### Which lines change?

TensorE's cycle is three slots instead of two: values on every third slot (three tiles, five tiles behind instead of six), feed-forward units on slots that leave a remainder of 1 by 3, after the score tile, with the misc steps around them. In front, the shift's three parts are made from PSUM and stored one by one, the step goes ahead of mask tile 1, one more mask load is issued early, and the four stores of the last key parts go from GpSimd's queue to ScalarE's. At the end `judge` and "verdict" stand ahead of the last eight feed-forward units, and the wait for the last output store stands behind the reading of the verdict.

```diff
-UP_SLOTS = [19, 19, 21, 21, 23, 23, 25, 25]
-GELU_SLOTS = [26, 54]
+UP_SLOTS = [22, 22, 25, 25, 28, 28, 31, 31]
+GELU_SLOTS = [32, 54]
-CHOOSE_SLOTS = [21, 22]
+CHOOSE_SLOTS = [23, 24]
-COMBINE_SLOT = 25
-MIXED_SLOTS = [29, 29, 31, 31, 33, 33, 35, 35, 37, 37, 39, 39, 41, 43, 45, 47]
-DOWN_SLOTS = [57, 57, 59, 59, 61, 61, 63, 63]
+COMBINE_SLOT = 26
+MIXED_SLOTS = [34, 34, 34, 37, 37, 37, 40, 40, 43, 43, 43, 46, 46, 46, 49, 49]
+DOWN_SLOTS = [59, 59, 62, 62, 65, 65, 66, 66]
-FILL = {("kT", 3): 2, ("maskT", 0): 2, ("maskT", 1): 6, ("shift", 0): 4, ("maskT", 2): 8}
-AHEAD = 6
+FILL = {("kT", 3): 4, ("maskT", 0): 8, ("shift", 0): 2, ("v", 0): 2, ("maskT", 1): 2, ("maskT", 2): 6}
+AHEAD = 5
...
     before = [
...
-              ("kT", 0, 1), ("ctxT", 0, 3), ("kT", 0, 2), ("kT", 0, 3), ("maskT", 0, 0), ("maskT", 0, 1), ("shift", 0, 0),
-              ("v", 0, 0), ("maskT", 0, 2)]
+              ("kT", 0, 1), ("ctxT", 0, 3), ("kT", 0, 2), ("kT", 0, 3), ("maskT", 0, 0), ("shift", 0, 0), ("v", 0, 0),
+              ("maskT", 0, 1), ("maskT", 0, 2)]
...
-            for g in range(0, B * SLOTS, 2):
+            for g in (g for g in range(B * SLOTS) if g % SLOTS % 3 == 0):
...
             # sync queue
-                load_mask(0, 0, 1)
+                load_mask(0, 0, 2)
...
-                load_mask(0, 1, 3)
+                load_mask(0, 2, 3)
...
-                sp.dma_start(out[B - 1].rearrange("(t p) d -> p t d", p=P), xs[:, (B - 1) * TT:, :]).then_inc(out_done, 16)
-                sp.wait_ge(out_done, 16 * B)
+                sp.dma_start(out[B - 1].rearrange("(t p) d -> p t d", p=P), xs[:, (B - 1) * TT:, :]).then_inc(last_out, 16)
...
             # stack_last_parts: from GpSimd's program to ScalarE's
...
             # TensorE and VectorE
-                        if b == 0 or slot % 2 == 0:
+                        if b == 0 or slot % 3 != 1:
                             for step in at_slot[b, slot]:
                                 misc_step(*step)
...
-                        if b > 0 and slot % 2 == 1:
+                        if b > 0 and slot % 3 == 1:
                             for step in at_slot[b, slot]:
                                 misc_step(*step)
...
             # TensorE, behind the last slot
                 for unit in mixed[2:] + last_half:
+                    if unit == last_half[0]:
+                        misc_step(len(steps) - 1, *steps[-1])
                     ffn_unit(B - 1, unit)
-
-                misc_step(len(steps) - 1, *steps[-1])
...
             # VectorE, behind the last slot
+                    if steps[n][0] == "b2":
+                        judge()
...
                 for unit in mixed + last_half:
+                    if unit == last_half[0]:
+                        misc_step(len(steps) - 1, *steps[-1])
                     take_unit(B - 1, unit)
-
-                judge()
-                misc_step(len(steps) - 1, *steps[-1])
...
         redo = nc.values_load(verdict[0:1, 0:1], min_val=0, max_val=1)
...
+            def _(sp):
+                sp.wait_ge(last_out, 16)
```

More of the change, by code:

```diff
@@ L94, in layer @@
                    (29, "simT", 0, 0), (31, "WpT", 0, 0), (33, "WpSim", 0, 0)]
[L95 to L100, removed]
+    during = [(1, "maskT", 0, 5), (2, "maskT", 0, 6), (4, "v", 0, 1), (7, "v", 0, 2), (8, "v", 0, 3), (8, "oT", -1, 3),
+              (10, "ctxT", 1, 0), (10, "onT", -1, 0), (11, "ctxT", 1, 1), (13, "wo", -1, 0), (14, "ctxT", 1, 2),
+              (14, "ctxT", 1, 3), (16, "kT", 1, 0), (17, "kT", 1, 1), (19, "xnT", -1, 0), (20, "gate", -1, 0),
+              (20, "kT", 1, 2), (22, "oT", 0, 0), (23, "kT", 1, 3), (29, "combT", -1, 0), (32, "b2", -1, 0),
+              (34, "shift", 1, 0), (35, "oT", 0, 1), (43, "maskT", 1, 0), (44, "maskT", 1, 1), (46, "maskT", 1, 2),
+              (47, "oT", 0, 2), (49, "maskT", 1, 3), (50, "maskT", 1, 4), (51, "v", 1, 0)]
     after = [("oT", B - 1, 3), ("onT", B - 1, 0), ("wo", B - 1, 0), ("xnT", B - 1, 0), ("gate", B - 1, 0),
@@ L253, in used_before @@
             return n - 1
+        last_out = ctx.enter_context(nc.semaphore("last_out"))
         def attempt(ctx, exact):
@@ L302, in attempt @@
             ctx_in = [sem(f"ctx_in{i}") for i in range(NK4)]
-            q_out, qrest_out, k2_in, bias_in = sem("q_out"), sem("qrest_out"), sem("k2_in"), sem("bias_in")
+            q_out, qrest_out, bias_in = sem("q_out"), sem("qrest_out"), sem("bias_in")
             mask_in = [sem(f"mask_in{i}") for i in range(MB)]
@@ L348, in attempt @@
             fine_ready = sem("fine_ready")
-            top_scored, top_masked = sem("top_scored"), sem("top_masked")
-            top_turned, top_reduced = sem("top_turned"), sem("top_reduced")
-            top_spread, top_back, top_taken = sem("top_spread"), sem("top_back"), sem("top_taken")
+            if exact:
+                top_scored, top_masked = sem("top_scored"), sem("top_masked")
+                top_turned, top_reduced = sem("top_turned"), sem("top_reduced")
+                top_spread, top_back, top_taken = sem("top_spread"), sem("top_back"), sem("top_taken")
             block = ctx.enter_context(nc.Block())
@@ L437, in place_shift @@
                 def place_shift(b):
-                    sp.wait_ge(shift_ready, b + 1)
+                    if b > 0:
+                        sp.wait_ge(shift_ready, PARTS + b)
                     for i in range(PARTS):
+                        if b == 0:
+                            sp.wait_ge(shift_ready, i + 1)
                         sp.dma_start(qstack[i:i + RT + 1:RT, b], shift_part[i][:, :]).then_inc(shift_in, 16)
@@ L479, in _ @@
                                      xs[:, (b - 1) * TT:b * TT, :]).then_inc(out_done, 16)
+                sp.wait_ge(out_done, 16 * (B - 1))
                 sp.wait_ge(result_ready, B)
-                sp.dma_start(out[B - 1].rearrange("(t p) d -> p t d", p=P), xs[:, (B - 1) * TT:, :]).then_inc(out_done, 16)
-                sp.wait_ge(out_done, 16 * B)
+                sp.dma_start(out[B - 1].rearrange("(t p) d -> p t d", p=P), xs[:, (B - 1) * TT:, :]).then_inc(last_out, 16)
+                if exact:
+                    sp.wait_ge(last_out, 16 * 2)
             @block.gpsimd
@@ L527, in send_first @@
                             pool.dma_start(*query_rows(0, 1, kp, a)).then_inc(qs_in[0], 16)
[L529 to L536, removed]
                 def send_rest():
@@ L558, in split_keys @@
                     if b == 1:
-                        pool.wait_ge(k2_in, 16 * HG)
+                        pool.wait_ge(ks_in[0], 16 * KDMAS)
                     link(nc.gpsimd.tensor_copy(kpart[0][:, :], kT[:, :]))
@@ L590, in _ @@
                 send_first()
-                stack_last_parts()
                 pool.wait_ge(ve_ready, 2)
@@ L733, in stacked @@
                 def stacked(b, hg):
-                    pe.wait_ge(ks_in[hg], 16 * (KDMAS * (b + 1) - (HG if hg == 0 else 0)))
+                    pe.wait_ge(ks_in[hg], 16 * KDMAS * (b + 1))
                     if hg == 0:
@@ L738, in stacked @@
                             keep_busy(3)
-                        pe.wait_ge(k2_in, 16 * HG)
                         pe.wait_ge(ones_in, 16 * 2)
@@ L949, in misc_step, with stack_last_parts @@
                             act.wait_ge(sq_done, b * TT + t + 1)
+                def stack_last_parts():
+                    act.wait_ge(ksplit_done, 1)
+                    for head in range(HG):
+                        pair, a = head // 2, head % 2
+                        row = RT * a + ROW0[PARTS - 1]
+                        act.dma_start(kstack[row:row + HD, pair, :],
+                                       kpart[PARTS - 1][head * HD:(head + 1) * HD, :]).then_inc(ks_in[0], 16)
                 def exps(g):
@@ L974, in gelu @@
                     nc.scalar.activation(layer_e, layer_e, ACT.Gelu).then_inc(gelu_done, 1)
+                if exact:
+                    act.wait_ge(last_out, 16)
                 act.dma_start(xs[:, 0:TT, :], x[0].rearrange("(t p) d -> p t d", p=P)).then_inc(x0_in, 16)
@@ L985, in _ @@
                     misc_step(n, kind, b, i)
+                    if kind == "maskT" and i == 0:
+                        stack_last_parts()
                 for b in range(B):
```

→ EXERCISE AIM: Count how many lines of the entries include the string "queue". The number is the entire answer.

→ WRITTEN ANSWER: 2